The dollar fell as yields fell, with the dollar index falling 0.65% on Wednesday as the battered euro and sterling gained ground.FRX
The dollar index was last trading at 100.44, down from a near two-year high of 101.03 the previous day.
The dollar rose 0.38 percent against the yen to 128.3 in early Thursday trading, as the yen’s recovery on Wednesday – its first session of gains against the dollar in nearly two weeks-proved fleeting.
The yen has been harmed as the Bank of Japan has kept yields low while rates in the United States have risen.
Sanjaya Panth, deputy director of the International Monetary Fund’s Asia and Pacific Department, told Reuters late Wednesday that Japan did not need to alter its course.
“The yen’s recent declines are due to fundamentals and present no reason for Japan to alter its economic policies, including its central bank’s ultra-low interest rates,” Panth said.

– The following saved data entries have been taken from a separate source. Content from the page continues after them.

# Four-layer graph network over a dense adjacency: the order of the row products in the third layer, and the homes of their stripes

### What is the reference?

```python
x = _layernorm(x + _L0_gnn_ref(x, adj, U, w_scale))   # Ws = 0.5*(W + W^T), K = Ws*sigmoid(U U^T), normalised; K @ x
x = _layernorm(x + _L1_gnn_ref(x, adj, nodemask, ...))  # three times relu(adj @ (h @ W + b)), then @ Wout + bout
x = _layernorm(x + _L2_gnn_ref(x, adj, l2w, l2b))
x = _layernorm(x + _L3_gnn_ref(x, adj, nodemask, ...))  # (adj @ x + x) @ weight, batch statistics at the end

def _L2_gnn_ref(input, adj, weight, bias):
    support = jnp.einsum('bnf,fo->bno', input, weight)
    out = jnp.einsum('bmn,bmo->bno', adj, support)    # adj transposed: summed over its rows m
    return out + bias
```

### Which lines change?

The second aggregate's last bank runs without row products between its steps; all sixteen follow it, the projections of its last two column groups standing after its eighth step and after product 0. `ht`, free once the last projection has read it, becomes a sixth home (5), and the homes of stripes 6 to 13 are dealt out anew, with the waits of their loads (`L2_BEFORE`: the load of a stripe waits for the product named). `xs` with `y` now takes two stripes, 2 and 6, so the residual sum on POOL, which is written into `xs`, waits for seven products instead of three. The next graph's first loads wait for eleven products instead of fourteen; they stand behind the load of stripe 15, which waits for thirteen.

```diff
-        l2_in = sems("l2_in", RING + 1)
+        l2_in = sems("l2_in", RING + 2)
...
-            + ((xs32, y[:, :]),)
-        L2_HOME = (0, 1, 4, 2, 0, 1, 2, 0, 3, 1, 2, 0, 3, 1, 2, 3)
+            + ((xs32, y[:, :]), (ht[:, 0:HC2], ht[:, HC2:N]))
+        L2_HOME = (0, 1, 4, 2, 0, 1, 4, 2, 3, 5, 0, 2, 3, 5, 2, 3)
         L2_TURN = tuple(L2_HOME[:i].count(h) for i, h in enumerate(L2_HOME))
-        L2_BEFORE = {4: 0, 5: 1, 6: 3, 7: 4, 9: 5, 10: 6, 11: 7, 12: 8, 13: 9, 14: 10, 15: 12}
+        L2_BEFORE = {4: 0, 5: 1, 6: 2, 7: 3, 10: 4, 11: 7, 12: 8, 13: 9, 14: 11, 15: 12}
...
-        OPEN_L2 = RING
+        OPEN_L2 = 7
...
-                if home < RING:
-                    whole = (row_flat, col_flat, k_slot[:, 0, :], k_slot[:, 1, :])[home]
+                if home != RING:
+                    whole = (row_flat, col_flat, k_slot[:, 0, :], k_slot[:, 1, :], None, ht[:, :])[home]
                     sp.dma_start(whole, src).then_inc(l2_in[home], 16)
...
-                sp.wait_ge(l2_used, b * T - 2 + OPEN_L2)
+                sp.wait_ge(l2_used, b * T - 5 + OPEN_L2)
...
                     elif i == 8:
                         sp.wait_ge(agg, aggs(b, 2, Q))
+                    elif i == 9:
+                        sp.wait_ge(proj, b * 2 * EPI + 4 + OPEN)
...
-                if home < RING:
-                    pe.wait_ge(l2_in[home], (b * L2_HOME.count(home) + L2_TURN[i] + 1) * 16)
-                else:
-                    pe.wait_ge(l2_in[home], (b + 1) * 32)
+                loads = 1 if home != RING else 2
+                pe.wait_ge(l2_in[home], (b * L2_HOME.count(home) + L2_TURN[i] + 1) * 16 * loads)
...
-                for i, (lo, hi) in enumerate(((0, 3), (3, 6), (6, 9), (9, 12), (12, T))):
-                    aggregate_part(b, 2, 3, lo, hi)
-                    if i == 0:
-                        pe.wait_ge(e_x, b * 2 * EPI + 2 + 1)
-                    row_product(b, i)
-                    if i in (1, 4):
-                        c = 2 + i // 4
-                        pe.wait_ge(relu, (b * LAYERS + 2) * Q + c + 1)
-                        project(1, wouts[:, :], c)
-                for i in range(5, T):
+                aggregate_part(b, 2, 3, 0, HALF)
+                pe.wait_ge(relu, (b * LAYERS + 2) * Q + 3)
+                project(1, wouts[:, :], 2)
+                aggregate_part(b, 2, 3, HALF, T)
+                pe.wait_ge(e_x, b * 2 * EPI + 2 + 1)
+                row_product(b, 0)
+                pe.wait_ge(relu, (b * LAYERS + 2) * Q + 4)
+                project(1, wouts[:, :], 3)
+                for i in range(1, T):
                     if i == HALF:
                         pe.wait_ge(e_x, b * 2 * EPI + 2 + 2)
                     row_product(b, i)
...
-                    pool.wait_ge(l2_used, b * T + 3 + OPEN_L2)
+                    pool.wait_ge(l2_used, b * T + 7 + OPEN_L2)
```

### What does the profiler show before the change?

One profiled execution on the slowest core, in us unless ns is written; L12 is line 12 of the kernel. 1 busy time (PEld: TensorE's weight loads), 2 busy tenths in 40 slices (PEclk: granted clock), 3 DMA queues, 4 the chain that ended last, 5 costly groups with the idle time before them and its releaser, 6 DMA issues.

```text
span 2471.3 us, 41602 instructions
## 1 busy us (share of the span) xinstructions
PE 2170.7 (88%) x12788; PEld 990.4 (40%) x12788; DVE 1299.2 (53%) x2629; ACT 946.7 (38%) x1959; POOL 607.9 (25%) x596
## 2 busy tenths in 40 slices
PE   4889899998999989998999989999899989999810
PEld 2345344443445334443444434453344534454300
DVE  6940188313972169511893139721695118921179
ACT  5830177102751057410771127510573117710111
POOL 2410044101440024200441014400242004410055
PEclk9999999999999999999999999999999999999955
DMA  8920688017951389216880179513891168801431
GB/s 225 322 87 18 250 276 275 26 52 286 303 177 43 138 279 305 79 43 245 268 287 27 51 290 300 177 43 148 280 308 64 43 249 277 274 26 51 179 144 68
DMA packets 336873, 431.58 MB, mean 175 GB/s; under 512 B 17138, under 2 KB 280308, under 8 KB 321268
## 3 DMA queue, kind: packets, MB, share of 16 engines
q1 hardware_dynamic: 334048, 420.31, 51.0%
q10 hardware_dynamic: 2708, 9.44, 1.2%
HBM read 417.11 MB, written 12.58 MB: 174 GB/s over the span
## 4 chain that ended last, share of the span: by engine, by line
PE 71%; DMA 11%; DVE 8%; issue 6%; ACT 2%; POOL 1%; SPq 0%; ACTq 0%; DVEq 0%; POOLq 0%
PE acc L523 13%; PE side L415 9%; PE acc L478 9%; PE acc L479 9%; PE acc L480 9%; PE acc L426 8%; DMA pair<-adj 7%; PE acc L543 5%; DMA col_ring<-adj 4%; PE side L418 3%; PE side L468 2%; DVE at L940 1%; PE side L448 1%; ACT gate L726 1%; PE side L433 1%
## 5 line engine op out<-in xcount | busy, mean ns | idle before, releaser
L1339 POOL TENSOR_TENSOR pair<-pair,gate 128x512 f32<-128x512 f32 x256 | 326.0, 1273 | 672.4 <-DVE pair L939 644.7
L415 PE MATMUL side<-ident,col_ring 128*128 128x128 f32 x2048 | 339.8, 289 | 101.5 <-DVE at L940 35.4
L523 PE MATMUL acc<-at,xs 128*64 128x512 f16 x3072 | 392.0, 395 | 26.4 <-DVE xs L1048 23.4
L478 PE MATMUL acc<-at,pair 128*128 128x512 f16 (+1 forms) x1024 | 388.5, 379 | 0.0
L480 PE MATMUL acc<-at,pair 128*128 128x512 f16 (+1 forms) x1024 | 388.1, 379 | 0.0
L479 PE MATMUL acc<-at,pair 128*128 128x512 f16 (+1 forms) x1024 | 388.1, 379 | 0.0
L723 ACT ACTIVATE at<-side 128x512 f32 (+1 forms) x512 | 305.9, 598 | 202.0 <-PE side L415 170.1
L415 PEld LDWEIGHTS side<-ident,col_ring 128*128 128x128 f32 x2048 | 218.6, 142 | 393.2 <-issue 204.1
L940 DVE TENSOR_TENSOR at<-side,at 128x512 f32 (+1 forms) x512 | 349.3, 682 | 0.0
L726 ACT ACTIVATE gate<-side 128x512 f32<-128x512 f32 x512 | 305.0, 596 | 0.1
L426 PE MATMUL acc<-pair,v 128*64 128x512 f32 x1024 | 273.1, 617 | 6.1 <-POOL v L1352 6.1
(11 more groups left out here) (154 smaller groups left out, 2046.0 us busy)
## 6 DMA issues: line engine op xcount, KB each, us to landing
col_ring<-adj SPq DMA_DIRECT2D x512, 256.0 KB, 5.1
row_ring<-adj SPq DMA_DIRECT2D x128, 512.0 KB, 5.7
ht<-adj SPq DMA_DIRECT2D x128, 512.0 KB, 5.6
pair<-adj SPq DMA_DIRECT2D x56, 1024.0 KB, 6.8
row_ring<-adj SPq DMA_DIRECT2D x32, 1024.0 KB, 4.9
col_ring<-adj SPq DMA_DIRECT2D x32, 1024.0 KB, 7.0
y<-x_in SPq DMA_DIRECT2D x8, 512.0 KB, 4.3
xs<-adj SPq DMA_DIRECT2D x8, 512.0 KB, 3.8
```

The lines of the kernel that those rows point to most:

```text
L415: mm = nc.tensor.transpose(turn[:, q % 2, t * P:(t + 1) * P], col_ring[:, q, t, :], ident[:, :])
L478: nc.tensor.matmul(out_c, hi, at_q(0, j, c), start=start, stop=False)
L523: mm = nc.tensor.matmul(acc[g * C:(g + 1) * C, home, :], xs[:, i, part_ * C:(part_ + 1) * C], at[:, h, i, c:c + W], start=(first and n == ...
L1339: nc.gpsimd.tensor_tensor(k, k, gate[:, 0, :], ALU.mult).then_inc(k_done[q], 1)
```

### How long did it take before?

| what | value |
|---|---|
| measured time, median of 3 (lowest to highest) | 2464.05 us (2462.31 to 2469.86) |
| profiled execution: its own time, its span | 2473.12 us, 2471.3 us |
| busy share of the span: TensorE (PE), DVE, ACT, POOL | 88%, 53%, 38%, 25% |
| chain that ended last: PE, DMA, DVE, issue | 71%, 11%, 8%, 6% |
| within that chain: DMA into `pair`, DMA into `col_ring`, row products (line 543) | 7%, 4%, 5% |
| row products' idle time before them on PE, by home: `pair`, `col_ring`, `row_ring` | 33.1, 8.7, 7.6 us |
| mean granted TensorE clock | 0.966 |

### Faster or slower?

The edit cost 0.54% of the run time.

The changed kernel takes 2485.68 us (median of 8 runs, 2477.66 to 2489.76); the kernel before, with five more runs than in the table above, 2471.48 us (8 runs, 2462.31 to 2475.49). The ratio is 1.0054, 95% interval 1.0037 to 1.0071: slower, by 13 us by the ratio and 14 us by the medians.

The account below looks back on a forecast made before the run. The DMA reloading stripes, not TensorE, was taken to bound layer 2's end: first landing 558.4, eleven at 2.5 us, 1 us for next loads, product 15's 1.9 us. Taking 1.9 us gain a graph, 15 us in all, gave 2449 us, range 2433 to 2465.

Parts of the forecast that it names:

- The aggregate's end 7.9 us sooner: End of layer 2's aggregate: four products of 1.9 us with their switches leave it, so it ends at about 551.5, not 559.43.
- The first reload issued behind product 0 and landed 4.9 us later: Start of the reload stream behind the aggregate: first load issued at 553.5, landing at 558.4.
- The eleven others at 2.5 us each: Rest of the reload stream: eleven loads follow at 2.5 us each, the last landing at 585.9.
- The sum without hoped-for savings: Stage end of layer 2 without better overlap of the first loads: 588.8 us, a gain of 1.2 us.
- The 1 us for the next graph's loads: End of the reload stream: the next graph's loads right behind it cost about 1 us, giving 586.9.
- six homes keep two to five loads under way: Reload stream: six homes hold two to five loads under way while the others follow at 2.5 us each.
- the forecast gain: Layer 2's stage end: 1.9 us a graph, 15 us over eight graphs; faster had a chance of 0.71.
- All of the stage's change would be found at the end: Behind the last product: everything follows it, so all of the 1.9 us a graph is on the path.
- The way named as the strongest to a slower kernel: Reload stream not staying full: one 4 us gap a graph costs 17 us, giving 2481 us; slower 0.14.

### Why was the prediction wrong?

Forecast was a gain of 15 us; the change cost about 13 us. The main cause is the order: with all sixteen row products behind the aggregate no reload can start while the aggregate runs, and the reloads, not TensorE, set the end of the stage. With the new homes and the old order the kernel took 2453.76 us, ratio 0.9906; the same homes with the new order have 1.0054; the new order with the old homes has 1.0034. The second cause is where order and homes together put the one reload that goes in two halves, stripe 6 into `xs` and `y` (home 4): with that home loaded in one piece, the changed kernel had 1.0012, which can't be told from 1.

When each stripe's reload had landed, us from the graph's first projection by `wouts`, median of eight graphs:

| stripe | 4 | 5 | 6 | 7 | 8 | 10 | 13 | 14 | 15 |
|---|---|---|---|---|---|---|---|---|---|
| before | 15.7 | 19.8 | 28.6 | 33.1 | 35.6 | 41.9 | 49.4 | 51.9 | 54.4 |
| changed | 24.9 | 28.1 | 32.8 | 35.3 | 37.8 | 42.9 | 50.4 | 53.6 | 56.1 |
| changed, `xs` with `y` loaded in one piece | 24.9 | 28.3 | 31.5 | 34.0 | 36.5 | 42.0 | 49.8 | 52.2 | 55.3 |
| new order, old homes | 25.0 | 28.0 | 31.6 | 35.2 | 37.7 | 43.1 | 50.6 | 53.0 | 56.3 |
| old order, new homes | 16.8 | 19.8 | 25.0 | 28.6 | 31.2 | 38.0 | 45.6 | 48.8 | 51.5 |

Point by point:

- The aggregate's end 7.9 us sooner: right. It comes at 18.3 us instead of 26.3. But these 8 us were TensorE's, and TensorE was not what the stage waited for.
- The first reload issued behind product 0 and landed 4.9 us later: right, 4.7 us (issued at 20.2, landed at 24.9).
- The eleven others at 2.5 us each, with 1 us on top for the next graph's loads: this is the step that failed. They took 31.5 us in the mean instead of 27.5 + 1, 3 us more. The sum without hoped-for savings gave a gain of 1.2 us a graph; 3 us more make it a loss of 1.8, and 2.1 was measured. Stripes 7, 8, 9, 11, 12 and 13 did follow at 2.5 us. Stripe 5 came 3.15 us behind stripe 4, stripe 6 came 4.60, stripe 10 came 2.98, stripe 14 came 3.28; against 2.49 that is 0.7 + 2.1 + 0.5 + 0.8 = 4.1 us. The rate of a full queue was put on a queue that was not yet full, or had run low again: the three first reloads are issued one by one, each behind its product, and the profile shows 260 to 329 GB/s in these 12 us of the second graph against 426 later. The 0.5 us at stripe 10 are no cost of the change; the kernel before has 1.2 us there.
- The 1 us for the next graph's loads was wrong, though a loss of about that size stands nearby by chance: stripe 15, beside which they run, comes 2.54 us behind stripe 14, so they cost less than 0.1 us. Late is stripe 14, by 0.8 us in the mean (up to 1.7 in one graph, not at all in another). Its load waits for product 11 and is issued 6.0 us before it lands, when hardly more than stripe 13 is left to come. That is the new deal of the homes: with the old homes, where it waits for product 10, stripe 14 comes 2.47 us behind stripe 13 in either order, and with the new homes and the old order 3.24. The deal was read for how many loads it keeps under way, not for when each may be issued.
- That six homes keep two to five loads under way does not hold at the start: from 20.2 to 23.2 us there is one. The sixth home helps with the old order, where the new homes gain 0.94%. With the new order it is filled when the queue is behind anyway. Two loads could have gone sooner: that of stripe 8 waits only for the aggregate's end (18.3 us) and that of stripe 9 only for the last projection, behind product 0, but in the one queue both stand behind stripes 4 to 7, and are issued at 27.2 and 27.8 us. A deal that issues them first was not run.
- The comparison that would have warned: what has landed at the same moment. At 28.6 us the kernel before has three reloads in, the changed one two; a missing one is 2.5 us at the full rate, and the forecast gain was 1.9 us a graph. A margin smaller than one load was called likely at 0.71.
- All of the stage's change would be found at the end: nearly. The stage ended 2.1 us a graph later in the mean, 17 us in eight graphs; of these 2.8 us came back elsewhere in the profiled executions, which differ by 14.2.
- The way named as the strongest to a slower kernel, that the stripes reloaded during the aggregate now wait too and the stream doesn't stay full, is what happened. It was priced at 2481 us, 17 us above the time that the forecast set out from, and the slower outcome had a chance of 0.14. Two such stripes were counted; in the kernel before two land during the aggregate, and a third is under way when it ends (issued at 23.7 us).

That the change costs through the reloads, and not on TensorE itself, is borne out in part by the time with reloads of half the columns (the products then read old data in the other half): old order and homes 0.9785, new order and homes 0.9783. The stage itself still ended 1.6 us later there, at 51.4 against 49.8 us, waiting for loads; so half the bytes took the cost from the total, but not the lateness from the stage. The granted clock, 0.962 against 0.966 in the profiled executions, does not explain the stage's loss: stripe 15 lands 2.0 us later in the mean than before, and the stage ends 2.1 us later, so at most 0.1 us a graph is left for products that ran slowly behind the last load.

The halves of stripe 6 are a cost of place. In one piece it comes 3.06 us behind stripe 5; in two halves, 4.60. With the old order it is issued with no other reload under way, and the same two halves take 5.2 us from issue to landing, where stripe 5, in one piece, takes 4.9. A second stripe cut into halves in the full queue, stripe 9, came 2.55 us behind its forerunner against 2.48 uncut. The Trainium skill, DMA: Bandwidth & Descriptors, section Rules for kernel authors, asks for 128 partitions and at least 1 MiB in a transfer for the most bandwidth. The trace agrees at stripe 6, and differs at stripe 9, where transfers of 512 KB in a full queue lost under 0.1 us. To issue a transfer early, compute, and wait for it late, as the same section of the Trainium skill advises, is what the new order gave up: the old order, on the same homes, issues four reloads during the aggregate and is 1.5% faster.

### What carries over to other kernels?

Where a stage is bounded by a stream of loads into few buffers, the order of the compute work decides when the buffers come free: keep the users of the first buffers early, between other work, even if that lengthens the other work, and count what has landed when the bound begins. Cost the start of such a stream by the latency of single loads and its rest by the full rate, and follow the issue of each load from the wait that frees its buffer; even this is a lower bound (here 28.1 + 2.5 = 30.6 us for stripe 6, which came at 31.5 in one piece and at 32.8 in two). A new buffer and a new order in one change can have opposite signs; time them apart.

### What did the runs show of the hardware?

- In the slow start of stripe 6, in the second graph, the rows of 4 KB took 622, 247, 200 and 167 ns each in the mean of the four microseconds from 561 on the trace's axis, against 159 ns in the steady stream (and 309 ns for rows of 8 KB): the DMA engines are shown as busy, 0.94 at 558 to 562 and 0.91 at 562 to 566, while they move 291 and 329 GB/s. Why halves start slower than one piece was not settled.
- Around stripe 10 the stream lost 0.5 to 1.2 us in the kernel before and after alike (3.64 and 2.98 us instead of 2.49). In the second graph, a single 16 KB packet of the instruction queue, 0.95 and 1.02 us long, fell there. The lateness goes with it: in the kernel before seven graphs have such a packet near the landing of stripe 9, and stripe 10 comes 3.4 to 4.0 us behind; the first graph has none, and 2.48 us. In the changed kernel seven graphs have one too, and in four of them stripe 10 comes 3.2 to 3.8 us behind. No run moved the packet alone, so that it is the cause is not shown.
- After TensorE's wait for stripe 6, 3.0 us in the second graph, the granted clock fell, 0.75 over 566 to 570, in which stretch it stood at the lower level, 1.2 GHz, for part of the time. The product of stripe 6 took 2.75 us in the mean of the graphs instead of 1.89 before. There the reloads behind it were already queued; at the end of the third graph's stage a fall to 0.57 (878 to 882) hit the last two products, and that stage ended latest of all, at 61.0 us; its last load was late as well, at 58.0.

After a mixed few days, oil prices rose again in early trade on Thursday, with Brent crude futures up 0.67 percent to $107.48 a barrel and US crude up 0.54 percent.
Investors are weighing potential supply disruptions against demand prospects, according to ANZ analysts.
The IMF’s downgrade of global growth as a result of the Ukrainian crisis casts doubt on oil demand prospects… On the other hand, Europe is under increasing pressure to sanction Russian oil. “
The spot price of gold fell 0.14 percent to $1,954.7 per ounce.